#### TASK ITEM
Write out, word for word, only the lines from the one with "mean 82 ns |" to the end of the data below.

*** Opening DATA EXCERPTS ***

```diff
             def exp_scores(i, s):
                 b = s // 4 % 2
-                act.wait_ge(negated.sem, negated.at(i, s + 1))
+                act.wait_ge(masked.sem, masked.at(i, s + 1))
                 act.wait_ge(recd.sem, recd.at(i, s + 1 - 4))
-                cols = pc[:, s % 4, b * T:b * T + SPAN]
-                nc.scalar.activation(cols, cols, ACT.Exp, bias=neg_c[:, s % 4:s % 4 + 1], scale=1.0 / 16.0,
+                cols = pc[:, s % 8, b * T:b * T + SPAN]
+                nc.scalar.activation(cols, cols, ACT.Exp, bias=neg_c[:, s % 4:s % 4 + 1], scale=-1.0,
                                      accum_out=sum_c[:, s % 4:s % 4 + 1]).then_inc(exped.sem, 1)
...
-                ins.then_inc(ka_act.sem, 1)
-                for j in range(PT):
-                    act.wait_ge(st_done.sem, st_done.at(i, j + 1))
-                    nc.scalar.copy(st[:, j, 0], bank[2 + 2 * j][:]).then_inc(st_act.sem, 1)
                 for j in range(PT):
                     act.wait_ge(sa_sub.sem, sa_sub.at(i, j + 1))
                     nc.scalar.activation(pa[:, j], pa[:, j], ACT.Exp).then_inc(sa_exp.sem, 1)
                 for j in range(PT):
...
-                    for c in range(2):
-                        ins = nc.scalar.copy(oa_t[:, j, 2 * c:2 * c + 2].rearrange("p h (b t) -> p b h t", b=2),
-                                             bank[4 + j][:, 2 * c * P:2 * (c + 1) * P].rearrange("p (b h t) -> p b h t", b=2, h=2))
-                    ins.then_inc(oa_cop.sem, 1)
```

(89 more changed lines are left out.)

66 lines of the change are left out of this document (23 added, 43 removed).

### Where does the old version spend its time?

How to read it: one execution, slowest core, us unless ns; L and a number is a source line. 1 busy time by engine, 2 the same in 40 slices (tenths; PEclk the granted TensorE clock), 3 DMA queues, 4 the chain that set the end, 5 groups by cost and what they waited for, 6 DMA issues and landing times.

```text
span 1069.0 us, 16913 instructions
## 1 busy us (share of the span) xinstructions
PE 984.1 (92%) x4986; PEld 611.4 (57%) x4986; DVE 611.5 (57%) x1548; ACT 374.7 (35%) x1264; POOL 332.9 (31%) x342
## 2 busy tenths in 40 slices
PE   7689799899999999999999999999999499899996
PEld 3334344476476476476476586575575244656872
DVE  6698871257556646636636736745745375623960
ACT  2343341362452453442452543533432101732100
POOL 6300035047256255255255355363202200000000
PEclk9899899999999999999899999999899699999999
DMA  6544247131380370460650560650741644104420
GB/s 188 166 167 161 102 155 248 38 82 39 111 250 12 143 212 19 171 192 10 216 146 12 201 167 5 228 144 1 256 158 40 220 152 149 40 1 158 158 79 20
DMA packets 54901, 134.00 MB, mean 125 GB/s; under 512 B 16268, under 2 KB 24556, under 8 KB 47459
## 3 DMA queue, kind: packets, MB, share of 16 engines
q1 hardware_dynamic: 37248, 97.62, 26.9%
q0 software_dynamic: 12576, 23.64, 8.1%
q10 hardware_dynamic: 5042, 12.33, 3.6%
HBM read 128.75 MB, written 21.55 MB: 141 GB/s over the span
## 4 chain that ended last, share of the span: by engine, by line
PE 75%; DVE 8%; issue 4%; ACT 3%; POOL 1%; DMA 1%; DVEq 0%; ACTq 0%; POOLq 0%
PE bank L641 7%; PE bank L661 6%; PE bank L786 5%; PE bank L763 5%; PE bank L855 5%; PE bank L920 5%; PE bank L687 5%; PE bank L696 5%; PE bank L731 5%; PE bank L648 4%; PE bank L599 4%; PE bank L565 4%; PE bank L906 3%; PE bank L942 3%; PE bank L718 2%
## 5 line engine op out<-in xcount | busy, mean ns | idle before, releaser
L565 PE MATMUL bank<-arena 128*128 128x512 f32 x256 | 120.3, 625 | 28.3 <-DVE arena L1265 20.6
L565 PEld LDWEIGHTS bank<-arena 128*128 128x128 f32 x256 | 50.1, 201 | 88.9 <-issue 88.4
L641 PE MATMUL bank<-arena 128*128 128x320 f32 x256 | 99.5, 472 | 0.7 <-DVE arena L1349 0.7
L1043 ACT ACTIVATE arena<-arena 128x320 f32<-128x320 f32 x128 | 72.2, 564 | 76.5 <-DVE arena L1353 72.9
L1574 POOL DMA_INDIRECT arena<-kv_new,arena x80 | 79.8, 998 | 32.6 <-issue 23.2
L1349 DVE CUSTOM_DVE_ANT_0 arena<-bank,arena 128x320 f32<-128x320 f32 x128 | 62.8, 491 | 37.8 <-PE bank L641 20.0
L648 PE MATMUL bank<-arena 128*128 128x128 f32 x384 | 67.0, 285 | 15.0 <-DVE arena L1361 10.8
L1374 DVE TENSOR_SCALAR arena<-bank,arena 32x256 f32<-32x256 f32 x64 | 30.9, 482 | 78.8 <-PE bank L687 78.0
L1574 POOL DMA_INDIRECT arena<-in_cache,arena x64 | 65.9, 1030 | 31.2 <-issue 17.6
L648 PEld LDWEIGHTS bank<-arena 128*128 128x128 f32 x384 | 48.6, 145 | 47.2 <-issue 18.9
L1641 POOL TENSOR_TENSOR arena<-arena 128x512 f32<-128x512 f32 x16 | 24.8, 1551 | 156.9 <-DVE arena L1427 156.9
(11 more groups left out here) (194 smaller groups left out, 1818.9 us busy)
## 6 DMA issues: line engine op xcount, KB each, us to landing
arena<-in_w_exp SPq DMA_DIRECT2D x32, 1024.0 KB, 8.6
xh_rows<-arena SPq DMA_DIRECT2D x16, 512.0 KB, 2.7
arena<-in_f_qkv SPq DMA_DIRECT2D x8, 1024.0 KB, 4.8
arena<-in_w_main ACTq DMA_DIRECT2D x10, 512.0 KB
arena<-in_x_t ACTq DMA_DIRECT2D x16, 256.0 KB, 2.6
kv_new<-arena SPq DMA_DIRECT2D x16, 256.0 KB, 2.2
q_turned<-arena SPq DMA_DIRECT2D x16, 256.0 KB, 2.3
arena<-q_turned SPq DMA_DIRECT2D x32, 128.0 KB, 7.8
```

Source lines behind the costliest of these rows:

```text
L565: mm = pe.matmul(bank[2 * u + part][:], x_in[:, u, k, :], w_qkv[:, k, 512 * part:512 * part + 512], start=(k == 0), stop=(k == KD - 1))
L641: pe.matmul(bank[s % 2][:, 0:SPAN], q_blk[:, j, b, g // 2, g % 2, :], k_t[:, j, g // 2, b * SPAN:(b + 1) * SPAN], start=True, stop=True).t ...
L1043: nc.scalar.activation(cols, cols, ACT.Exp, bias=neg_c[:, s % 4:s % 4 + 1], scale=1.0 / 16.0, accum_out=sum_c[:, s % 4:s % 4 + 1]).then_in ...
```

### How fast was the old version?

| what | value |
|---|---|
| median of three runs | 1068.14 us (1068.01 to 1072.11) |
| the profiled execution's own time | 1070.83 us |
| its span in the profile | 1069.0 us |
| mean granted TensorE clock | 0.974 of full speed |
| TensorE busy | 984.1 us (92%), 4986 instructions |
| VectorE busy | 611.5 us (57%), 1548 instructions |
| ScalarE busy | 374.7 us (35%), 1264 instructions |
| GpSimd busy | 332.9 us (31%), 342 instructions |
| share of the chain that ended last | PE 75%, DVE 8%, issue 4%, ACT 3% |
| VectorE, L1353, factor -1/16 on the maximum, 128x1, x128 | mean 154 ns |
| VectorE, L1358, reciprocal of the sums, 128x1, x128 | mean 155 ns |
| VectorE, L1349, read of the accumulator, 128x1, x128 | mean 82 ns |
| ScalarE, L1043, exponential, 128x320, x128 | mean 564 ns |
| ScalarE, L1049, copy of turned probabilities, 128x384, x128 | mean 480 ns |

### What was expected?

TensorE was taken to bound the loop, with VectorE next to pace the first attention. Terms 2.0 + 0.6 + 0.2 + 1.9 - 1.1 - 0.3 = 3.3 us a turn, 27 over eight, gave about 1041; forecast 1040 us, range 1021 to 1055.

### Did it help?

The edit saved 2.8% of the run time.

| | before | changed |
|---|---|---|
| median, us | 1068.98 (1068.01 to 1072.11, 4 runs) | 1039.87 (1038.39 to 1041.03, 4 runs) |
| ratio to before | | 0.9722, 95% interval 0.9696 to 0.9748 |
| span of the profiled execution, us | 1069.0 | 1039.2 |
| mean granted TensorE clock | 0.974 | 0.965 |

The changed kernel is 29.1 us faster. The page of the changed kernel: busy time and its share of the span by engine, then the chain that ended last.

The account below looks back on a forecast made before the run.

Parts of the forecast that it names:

*** Closing DATA EXCERPTS ***

#### TASK ANSWER
| VectorE, L1349, read of the accumulator, 128x1, x128 | mean 82 ns |
| ScalarE, L1043, exponential, 128x320, x128 | mean 564 ns |
| ScalarE, L1049, copy of turned probabilities, 128x384, x128 | mean 480 ns |

### What was expected?

TensorE was taken to bound the loop, with VectorE next to pace the first attention. Terms 2.0 + 0.6 + 0.2 + 1.9 - 1.1 - 0.3 = 3.3 us a turn, 27 over eight, gave about 1041; forecast 1040 us, range 1021 to 1055.

### Did it help?

The edit saved 2.8% of the run time.

| | before | changed |
|---|---|---|
| median, us | 1068.98 (1068.01 to 1072.11, 4 runs) | 1039.87 (1038.39 to 1041.03, 4 runs) |
| ratio to before | | 0.9722, 95% interval 0.9696 to 0.9748 |
| span of the profiled execution, us | 1069.0 | 1039.2 |
| mean granted TensorE clock | 0.974 | 0.965 |

The changed kernel is 29.1 us faster. The page of the changed kernel: busy time and its share of the span by engine, then the chain that ended last.

The account below looks back on a forecast made before the run.

Parts of the forecast that it names:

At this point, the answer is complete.